Check every line of the entries below for the word "packets", and copy the ones that have it.
○ ○ ○ ○ ○
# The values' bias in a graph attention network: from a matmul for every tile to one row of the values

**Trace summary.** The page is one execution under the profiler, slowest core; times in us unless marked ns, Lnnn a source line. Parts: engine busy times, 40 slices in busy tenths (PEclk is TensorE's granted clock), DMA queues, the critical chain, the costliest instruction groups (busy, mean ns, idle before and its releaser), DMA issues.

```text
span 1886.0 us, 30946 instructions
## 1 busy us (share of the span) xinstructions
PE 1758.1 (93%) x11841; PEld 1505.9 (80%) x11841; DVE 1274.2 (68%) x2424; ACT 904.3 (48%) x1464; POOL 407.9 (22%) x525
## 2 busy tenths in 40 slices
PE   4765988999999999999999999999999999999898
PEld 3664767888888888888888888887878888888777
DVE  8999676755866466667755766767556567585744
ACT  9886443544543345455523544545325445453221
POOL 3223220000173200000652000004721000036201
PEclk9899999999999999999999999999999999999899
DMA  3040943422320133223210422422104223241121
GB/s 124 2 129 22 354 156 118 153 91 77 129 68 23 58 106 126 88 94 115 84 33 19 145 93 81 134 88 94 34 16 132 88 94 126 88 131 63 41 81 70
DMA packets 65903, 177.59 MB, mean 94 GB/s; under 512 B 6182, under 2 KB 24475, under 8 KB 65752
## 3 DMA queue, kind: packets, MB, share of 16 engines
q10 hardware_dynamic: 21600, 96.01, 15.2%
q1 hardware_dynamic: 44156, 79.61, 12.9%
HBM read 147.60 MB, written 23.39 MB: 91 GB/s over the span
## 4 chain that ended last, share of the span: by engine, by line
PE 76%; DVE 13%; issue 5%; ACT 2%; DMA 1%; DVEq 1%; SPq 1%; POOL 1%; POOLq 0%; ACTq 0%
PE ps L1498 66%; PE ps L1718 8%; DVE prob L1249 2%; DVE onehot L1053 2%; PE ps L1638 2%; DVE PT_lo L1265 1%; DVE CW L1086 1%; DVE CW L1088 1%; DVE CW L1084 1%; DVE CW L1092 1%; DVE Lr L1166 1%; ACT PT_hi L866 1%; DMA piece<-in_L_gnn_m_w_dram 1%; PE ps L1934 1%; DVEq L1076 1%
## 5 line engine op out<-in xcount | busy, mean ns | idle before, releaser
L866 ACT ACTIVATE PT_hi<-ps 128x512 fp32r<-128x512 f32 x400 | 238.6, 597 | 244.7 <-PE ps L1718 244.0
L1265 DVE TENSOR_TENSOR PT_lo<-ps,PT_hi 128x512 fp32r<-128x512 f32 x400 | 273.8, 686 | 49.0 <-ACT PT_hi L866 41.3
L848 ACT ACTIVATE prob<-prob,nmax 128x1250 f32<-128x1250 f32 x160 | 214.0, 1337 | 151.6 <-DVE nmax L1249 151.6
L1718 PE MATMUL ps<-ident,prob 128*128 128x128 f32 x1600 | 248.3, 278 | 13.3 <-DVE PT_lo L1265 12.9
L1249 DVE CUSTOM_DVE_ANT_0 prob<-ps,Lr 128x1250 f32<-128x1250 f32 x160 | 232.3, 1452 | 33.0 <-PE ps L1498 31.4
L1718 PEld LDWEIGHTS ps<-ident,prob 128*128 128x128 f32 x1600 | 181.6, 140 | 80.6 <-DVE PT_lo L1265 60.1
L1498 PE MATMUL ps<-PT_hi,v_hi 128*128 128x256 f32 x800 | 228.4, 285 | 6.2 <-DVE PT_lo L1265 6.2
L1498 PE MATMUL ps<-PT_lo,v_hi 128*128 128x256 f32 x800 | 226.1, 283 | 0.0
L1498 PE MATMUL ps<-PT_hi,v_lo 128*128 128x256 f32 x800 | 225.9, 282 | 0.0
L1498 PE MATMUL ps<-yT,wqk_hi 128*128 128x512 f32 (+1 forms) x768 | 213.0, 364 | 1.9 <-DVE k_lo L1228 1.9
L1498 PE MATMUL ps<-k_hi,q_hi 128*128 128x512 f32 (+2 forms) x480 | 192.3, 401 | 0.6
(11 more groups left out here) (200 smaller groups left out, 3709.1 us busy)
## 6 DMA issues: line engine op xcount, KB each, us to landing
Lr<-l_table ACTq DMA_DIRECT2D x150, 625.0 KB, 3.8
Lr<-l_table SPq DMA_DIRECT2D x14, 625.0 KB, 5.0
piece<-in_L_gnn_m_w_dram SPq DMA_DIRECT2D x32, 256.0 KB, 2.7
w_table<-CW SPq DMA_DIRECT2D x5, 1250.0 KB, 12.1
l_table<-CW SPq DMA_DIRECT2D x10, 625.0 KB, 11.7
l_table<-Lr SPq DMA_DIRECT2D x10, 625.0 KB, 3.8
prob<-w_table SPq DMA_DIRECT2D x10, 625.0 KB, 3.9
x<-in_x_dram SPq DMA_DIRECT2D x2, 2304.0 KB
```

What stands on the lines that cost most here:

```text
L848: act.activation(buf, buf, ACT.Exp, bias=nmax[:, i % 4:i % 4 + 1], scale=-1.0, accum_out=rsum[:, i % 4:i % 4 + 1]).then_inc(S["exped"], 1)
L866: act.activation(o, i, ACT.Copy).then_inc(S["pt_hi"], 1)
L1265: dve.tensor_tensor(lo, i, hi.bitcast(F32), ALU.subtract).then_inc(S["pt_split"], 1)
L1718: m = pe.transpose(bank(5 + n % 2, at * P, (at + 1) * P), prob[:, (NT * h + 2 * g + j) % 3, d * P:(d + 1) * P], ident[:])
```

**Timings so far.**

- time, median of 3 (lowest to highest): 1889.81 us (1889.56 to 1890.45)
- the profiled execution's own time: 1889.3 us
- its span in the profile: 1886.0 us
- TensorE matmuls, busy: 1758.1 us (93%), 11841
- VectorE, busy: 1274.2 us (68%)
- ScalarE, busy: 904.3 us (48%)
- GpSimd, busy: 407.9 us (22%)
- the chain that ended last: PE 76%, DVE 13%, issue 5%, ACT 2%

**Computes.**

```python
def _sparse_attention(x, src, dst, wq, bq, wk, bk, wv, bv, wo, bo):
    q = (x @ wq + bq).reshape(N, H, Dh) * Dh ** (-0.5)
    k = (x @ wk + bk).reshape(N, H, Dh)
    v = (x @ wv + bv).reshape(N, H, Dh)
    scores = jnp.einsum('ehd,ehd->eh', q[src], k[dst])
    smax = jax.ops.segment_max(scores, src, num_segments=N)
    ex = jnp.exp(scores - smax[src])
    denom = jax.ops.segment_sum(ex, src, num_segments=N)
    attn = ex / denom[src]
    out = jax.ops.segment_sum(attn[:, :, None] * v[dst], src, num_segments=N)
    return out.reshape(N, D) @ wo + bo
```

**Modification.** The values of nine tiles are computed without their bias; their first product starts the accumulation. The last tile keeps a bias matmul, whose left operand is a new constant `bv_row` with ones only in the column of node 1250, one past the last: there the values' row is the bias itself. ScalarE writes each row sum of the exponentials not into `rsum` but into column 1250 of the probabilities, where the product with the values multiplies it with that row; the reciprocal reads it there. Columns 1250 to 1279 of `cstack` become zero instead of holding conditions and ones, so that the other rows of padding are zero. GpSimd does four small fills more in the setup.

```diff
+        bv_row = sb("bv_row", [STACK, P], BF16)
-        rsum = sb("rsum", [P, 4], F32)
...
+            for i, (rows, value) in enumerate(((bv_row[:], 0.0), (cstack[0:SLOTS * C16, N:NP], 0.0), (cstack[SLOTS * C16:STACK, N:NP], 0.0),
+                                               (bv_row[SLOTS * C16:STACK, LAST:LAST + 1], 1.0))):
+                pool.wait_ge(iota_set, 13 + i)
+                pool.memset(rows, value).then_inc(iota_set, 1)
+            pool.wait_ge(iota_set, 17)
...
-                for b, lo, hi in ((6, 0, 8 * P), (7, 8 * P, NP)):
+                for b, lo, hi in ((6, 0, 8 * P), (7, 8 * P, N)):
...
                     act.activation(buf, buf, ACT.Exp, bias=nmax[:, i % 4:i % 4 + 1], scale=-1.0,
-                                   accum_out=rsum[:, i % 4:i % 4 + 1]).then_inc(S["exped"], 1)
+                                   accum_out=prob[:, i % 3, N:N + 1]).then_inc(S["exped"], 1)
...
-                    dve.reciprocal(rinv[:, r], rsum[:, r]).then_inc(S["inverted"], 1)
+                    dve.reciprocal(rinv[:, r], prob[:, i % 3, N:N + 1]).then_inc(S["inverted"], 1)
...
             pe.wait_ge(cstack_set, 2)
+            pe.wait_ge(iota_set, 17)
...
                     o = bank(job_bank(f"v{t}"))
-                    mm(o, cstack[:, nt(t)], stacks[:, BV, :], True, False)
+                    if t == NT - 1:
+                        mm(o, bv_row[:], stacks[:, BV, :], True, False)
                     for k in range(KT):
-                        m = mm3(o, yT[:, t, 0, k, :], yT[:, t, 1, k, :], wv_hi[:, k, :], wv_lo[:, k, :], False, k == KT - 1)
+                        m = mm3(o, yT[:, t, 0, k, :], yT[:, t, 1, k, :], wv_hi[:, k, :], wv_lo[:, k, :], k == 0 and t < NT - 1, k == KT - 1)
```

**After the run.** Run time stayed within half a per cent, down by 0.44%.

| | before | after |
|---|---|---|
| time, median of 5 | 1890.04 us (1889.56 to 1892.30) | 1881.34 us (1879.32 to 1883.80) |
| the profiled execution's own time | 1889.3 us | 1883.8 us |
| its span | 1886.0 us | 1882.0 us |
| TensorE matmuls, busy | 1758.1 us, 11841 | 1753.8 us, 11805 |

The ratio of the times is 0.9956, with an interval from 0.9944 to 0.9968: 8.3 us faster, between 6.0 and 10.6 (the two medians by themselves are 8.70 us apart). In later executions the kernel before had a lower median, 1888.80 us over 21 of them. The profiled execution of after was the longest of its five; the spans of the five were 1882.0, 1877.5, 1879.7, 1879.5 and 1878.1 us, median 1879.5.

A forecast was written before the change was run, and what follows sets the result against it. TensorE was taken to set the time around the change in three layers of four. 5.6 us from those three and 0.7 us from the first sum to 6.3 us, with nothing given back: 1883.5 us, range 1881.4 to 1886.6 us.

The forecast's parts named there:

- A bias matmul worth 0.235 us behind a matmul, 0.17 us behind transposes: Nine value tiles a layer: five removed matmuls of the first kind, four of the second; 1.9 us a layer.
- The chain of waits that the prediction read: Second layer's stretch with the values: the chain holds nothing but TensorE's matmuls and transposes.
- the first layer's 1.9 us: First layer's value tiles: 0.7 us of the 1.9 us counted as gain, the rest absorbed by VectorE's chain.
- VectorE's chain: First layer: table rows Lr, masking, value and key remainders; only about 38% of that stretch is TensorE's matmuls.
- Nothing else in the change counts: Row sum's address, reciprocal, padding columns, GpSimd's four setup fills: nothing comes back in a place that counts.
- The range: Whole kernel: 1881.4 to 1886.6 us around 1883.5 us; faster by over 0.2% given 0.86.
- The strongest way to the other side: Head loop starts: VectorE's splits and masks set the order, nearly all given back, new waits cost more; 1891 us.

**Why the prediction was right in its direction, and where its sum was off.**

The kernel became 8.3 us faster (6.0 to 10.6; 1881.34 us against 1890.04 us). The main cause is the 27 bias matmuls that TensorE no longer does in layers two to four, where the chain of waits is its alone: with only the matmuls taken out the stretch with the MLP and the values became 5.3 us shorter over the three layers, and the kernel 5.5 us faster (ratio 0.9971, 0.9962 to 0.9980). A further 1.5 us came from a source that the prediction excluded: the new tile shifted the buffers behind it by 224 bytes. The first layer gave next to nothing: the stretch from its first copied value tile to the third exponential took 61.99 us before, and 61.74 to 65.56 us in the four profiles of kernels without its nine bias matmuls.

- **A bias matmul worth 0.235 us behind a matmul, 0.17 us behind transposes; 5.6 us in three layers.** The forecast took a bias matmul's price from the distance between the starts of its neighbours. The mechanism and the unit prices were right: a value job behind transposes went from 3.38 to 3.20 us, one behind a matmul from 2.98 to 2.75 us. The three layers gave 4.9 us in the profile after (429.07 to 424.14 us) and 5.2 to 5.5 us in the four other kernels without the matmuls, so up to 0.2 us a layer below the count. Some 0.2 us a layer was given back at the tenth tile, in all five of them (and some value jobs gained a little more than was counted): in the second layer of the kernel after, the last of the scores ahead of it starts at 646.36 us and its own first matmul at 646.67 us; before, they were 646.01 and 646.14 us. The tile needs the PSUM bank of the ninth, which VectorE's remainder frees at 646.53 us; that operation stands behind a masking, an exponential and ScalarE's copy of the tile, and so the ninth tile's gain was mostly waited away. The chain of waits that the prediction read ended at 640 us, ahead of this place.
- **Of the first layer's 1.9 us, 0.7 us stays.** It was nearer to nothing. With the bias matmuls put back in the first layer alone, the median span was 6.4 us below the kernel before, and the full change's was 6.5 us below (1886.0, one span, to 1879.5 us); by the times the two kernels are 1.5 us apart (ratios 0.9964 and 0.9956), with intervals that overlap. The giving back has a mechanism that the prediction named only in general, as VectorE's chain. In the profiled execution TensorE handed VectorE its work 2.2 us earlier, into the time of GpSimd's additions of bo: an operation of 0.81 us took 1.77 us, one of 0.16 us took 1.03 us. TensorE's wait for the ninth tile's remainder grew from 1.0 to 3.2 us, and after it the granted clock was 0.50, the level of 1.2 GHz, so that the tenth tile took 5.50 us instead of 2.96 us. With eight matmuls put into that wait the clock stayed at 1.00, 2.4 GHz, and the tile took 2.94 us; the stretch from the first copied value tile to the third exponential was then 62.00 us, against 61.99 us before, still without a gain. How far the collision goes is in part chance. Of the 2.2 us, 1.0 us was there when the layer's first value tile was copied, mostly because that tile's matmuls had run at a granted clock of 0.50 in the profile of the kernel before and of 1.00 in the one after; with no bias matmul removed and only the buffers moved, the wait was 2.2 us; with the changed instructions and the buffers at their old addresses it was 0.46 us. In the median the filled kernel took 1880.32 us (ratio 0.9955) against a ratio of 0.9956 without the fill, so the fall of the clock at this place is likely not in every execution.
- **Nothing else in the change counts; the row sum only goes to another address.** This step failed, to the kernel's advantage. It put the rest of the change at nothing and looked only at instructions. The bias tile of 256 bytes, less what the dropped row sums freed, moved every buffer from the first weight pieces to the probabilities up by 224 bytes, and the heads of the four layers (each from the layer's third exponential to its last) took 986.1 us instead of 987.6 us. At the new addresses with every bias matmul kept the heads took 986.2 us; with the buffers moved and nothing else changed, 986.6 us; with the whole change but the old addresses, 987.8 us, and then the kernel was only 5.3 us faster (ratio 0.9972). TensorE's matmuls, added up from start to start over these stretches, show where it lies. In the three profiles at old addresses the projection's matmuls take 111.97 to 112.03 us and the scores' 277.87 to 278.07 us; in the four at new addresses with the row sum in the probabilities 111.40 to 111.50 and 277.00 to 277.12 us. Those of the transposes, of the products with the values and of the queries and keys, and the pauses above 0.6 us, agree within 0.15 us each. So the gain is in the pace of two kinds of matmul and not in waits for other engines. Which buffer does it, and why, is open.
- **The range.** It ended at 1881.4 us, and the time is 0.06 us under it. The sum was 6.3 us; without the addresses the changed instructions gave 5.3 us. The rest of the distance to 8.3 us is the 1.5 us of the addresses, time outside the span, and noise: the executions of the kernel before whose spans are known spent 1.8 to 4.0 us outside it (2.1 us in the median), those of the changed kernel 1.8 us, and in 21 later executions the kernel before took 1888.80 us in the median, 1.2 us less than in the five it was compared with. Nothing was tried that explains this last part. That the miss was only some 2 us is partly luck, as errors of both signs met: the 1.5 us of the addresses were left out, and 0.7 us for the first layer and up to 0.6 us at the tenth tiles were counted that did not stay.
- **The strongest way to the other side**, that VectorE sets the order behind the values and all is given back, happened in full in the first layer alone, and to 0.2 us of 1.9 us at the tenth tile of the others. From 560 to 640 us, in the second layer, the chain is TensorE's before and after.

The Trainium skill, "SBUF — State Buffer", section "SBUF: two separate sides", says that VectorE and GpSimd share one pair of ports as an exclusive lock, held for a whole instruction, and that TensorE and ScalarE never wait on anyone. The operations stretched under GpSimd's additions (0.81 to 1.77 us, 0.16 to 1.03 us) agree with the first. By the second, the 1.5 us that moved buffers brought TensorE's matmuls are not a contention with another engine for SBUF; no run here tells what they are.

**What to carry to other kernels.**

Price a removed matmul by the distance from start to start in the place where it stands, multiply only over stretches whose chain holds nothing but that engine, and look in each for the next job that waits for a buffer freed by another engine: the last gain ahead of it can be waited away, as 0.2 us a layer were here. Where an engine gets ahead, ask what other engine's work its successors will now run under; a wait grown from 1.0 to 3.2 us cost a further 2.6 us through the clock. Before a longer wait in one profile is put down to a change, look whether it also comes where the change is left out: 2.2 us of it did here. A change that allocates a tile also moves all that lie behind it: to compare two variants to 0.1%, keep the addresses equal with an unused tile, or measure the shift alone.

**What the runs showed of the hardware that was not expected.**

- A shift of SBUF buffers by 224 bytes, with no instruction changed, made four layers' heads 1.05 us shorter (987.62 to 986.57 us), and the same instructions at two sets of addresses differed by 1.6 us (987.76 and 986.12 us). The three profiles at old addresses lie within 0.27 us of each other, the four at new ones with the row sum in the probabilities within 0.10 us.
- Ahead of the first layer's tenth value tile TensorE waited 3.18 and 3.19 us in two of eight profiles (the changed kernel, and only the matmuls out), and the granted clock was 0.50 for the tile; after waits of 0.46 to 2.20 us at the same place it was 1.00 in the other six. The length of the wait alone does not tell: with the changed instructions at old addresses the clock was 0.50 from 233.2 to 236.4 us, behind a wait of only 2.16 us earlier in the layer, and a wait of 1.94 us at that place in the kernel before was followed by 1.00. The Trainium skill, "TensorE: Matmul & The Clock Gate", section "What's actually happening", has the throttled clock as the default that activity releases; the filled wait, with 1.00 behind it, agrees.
○ ○ ○ ○ ○
→ Exercise solution:
DMA packets 65903, 177.59 MB, mean 94 GB/s; under 512 B 6182, under 2 KB 24475, under 8 KB 65752
## 3 DMA queue, kind: packets, MB, share of 16 engines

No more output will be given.